Hay un puesto sanitario, hay una escuela, hay un equipo de radio que depende de defensa civil de la provincia, asique estamos bastante comunicados, el tema del camino no, pero es un pedido que venimos haciendo por muchos años, es un lugar bastante complicado para poder hacer los caminos, hay muchos cerros, muy altos y para hacer el cambio de un camino hay que hacer un estudio bastante amplio y saber cómo hacerlo; ahora con la sequía no hay problema, pero en años nevadores en Anecón no se podía entrar hasta el mes de noviembre... (Miembro de la comunidad Anecón Grande, Río Negro, enero de 2014).

LÓGICAS ESPACIALES Y PRODUCTORES

Las lógicas espaciales de los actores rurales han sido abordadas desde la movilidad, pues la movilidad excede al mero desplazamiento físico de personas u objetos y produce esas relaciones espaciales que pueden ser analizadas desde las dimensiones culturales, económicas y políticas (Benedetti & Scalizzi, 2011).

En función de la movilidad de los actores se han diferenciado dos grandes tipos de lógicas espaciales:

lógicas campo - localidad, es decir lógicas de actores que residen en establecimientos rurales y con cierta frecuencia se desplazan a las localidades, y

lógicas localidad - campo, es decir lógicas de actores que residen en localidades con distintos tamaños/jerarquías y con una determinada frecuencia se desplazan al campo.

Estas lógicas también se distinguen considerando las escalas definidas por la extensión de las redes de movilidad en un marco geográfico patagónico de extensas superficies rurales y dispersión de localidades. La Tabla 1 muestra las características de los desplazamientos en cada una de esas escalas.

Tabla 1 Escalas de las lógicas espaciales. 

Fuente: elaboración propia en base a tareas de campo.

Los actores rurales, entonces, han sido clasificados a partir de sus lógicas espaciales y agrupados bajo denominaciones adoptadas de los antecedentes académicos o los documentos oficiales y otras propuestas en este artículo.

En los estudios regionales regularmente se ha utilizado el término absentistas (o ausentistas) para denominar a aquellos actores que disocian el espacio residencial del espacio productivo, construyendo sus vínculos principalmente en el mundo urbano. Y en estudios recientes se han introducido otras categorías, tal es el caso de la categoría actores invisibles introducida por Neira y Torres (2012) para denominar a los actores más ausentes (citado en Sáenz Passeron, 2015).

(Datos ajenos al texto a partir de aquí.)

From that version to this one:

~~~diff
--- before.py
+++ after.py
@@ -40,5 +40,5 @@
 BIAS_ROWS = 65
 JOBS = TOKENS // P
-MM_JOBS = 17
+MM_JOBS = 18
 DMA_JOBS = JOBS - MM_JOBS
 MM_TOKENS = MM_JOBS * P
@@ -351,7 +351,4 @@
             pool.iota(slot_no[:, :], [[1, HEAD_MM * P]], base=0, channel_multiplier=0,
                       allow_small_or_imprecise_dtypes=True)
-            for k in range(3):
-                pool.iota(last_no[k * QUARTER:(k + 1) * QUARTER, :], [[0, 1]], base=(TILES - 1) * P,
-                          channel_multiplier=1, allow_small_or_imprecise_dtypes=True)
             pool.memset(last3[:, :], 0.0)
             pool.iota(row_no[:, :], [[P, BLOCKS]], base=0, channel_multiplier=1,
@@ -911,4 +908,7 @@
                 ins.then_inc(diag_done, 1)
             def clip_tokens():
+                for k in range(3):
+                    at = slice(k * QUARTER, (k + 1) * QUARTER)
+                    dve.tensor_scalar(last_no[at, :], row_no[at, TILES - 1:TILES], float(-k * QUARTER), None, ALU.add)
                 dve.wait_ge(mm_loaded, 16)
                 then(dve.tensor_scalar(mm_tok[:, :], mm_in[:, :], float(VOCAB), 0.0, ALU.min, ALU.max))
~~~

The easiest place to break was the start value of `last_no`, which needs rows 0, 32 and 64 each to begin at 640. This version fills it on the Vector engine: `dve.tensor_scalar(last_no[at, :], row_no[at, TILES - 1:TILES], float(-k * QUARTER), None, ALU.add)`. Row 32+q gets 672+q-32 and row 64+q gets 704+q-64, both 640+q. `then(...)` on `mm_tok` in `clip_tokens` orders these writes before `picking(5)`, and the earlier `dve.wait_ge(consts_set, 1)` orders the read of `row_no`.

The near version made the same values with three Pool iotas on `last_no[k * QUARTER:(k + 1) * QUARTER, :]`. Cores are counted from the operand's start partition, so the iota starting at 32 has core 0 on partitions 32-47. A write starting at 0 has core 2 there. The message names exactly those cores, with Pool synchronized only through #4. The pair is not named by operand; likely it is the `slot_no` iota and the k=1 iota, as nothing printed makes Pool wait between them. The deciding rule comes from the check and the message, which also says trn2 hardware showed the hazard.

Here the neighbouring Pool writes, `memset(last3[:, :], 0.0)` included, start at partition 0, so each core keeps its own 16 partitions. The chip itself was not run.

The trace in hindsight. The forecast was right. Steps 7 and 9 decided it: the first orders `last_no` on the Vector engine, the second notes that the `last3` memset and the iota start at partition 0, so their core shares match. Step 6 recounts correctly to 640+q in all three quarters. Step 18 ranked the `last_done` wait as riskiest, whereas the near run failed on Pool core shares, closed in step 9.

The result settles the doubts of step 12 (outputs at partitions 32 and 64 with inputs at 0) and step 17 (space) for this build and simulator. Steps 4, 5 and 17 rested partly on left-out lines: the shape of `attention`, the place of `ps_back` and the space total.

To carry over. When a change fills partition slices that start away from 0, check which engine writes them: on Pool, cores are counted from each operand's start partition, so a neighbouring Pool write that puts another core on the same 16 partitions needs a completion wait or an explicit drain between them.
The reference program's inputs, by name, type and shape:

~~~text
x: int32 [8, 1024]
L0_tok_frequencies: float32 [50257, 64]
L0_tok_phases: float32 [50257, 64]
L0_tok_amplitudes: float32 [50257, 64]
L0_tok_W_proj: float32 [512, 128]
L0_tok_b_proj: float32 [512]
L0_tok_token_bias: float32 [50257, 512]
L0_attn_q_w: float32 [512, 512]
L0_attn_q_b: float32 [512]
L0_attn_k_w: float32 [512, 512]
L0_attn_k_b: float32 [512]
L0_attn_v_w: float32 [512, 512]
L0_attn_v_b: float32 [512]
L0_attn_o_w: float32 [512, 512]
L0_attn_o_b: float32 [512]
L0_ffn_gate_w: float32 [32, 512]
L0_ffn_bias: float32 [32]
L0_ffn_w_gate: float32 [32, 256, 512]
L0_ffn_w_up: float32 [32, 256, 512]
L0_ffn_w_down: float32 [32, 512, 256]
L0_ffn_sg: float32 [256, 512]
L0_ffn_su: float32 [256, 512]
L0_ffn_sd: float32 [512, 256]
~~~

Por su parte, el grupo de actores con lógicas espaciales campesinas no ha sido agrupado en la bibliografía bajo una única categoría. Si bien en su significado más amplio la categoría de campesino representa al conjunto de los productores que viven y trabajan en el campo, en su significado más restringido excluye a un grupo numeroso de productores con lógicas campo-localidad, pues el significado dado a la categoría en América Latina tiene componentes socio-económicos y culturales (incluso étnicos) tan significativos como la propia espacialidad. Tal como lo entiende Tsakoumagkos (2014), el problema es la conceptualización de un grupo de productores con explotaciones donde la combinación trabajo familiar/capital es diferente a las de los campesinos, un grupo que se ha definido con diversas denominaciones empíricas (colono y chacarero, entre otras) y en la Patagonia se ha incluido en categorías que encierran actores con diversas espacialidades, por ejemplo ganadero o estanciero, simplificando el complejo universo de actores en una dicotomía que regularmente se expresa en la dualidad criancero o ganadero y, bajo criterios más amplios, en la dualidad campesino o estanciero.

Entre las categorías incorporadas en los últimos años, la noción Agricultura Familiar definida en el FONAF (2006) representa a este último grupo de actores. No obstante, la categoría EAP familiar, generada por Scheinkerman de Obschatko (2009) para otorgarle operatividad a esa noción en la Argentina, no resuelve el problema conceptual. Si bien las explotaciones de todos estos productores cuentan con las características requeridas para ser consideradas explotaciones familiares (el trabajo del productor y un máximo de dos empleados), los límites en la extensión del establecimiento (no más de 5.000 has) y en la cantidad de ganado (no más de 500 animales de cualquier tipo) excluyen de la categoría a numerosas explotaciones. El desatino de los límites es notorio incluso en los argumentos que se presentan a continuación, pues en la Patagonia existen campos de más de 20.000 hectáreas y con más de 2.000 ovinos, explotados familiarmente y con no más de un trabajador permanente.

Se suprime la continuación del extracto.